Coop cooperativaRoma, 26 dic – Qualche tempo fa venne lanciata l’idea di un reality show nel quale, in palio per il vincitore, ci sarebbe stato un contratto a tempo indeterminato. L’esperimento fu messo in onda, su La7, ma chiuse i battenti anzitempo. A riprovarci, anni dopo e con un formato diverso, è la Coop.

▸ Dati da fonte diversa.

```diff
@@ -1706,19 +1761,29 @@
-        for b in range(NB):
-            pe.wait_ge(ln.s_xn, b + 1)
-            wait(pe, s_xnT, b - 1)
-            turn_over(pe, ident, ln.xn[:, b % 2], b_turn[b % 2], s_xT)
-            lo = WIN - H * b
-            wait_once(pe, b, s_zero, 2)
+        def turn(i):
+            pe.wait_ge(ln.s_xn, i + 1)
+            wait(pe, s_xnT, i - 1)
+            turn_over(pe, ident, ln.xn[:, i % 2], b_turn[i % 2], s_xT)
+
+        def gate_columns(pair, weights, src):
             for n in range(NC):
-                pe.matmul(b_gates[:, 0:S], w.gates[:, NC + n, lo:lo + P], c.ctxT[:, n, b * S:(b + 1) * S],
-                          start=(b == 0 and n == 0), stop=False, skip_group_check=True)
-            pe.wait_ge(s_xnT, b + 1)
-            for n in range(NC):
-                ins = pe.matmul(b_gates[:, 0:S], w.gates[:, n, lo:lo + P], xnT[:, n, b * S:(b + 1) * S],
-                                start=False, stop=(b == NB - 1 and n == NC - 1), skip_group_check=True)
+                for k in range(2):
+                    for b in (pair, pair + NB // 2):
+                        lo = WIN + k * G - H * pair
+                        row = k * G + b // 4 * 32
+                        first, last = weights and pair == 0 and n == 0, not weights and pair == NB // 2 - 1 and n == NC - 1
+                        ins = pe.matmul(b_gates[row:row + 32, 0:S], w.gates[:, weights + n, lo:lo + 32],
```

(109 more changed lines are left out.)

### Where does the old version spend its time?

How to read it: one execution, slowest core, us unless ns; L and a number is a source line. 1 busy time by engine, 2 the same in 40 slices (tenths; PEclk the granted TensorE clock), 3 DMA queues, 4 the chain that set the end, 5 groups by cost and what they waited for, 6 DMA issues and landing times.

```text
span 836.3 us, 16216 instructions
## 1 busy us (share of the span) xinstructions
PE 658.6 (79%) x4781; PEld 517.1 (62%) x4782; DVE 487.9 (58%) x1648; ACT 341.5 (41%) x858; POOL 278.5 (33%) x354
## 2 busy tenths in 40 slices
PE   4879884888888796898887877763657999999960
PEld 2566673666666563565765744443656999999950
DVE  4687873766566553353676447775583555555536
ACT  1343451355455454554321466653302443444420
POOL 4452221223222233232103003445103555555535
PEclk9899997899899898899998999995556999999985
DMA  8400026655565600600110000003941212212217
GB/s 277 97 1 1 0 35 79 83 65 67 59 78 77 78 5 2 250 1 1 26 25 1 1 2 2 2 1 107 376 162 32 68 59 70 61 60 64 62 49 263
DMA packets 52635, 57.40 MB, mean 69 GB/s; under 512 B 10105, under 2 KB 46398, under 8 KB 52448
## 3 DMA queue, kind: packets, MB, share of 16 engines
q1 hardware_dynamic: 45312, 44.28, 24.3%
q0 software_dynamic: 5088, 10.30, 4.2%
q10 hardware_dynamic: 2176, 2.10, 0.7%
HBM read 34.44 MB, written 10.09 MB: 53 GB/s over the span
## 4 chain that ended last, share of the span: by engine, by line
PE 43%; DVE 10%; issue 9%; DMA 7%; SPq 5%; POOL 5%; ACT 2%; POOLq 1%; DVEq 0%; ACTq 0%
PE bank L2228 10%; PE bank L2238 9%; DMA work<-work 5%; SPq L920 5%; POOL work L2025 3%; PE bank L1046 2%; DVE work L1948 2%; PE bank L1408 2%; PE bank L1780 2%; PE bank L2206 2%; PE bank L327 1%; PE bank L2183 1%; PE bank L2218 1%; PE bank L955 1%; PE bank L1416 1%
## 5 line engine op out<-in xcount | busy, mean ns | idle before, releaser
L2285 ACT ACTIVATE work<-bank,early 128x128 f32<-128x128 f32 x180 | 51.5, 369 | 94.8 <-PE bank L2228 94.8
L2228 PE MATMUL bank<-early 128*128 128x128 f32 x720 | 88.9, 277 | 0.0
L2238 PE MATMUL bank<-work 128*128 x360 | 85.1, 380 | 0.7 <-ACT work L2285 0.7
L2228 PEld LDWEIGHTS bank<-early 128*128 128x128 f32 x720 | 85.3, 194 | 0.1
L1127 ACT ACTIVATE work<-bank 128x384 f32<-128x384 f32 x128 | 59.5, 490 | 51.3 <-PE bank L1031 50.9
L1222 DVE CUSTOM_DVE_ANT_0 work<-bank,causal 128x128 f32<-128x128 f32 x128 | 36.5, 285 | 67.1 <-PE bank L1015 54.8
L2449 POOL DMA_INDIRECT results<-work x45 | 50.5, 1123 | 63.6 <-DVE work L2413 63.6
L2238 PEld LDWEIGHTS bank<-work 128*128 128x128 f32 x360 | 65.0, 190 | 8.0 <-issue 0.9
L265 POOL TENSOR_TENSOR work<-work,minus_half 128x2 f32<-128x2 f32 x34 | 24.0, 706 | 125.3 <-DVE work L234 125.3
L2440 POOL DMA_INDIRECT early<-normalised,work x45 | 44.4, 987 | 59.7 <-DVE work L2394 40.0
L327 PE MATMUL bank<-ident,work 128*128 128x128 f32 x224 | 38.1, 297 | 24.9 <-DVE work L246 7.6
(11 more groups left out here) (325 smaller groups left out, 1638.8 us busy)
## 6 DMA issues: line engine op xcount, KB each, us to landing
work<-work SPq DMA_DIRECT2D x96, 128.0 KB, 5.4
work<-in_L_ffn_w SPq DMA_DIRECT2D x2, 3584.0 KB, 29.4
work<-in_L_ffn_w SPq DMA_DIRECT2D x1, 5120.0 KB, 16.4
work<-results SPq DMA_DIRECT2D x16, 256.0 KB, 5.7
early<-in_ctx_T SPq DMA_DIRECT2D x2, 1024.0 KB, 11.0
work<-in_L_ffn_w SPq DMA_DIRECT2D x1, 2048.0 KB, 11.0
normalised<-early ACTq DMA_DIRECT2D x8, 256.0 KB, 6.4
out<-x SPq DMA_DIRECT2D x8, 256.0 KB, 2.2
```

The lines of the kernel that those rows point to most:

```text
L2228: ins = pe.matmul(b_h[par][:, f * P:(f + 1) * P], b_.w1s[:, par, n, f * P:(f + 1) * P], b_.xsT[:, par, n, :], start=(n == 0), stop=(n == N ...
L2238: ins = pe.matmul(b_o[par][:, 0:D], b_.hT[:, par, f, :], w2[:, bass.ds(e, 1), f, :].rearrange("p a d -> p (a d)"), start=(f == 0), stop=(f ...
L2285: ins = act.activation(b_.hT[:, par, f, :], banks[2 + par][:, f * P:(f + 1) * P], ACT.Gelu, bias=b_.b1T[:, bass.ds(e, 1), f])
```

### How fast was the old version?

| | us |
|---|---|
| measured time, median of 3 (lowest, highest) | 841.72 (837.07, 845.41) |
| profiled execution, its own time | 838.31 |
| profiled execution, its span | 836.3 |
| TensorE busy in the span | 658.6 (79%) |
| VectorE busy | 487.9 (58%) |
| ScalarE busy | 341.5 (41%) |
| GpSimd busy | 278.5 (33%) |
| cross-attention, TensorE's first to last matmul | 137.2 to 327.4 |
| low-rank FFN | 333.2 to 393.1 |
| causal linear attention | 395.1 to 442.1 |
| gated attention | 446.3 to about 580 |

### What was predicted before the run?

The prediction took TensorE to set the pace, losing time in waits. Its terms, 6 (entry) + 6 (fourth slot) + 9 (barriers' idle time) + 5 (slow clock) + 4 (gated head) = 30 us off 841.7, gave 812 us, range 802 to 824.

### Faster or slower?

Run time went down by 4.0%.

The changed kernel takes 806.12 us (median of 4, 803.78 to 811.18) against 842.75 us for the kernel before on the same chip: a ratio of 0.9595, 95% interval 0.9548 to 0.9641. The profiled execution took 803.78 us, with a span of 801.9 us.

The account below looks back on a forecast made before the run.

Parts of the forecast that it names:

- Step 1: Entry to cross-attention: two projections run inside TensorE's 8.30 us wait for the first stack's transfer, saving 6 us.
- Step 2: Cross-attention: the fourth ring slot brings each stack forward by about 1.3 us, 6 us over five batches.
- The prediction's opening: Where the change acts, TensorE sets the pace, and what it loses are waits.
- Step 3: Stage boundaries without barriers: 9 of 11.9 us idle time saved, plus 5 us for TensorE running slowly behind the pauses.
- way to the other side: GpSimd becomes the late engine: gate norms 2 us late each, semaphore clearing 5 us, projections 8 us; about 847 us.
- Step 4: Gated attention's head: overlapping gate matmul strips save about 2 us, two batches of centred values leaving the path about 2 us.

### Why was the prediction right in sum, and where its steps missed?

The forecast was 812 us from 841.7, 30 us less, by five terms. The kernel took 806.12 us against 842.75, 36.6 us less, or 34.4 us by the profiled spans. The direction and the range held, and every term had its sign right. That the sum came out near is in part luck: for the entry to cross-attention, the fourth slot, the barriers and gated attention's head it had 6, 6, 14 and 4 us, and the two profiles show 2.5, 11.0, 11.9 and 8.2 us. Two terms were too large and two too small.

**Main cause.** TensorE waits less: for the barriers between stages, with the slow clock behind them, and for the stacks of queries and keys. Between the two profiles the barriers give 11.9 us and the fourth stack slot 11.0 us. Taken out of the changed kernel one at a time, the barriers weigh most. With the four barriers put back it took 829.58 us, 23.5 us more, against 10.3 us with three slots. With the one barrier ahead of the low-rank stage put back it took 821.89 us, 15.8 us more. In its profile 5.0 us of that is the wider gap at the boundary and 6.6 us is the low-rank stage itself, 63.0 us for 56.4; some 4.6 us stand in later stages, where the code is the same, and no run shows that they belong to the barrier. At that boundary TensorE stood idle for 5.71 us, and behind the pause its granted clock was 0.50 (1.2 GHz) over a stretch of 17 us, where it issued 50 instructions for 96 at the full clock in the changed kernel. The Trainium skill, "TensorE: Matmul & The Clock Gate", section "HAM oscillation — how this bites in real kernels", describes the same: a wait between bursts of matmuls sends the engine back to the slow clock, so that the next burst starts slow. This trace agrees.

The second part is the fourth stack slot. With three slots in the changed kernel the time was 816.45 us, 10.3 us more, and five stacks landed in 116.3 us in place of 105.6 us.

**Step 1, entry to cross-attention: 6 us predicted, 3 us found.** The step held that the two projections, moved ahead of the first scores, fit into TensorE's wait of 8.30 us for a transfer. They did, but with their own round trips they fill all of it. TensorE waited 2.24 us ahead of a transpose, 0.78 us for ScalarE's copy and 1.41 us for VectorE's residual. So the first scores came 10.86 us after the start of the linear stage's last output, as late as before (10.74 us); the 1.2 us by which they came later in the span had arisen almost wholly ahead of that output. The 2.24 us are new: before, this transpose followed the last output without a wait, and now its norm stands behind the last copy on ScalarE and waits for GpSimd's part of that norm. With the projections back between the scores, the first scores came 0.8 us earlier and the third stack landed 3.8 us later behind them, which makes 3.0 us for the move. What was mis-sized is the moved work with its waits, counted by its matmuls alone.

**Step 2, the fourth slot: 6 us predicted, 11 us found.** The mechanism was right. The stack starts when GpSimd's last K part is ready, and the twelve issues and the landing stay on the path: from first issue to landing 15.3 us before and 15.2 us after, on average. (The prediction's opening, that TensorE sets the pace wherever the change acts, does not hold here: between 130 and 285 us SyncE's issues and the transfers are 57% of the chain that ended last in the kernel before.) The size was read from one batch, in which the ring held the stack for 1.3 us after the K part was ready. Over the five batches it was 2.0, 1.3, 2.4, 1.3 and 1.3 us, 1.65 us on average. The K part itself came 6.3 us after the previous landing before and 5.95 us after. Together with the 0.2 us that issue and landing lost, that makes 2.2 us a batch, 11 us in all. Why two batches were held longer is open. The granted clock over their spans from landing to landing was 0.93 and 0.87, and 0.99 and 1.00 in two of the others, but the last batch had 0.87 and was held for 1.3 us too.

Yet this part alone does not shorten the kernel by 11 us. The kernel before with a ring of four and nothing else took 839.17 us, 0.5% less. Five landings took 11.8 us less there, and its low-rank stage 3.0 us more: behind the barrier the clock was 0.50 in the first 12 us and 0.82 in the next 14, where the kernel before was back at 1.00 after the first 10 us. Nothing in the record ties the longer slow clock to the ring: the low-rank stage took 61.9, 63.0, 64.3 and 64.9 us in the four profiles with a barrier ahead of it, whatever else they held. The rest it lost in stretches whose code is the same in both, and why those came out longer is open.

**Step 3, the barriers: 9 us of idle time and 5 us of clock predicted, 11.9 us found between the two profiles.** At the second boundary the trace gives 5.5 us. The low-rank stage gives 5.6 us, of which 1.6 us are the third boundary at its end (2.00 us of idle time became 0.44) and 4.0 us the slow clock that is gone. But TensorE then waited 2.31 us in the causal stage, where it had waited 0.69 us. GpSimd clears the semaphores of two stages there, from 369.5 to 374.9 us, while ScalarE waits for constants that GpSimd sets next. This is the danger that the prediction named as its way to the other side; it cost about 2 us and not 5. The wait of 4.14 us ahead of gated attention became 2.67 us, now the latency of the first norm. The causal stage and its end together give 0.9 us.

L’equazione alla base della proposta della rete delle cooperative rosse è estremamente semplice: più bollini, più contratti di lavoro. Quali bollini? Quelli della spesa, che in genere vengono conservati per le raccolte premi. In alternativa, è capitato in passato che potessero essere offerti ad associazioni impegnate socialmente, verso le quali Coop avrebbe poi staccato un assegno pari all’importo dei punti donati. Ora viene offerta una nuova opportunità: devolvere il “premio” della spesa all’attivazione di stage retribuiti.

Il progetto, che prende il nome di “Attiva Giovani”, «intende realizzare tirocini formativi, della durata di 4 o 6 mesi, per giovani disoccupati o senza occupazione dai 25 ai 34 anni», afferma Simona Caselli, presidente di Legacoop Emilia Ovest e appena nominata assessore all’agricoltura nella giunta del neogovernatore Stefano Bonaccini. Continua la Caselli: «Il problema dell’occupazione, nel nostro Paese, ha assunto i confini di un’emergenza. E la necessità di un intervento in questo campo e’ una priorità». Nella brochure informativa si legge che il progetto s’inserisce all’interno del Catalogo punti di Coop Nordest. Come funziona: il cliente, all’atto di ricevere i bollini, potrà decidere di destinarli ad un fondo speciale che, raggiunta la capienza sufficiente, farà partire lo stage. Retribuzione 500 euro al mese.

L’idea è partita da una analoga iniziativa che ha preso piede, per la prima volta, nel mantovano. Qui, lo scorso anno furono raccolti 45mila euro che permisero di attivare 20 tirocini. Un successo, in primis per l’aumento conseguente delle vendite da parte dei supermercati coinvolti.

Il meccanismo non è più quello del Grande Fratello, con sfide fra i concorrenti e televoto da casa. D’altronde, qui siamo in “real life”. E l’occupazione è diventata, per la Coop, affare di marketing ammantato da buonismo. Quasi di beneficenza.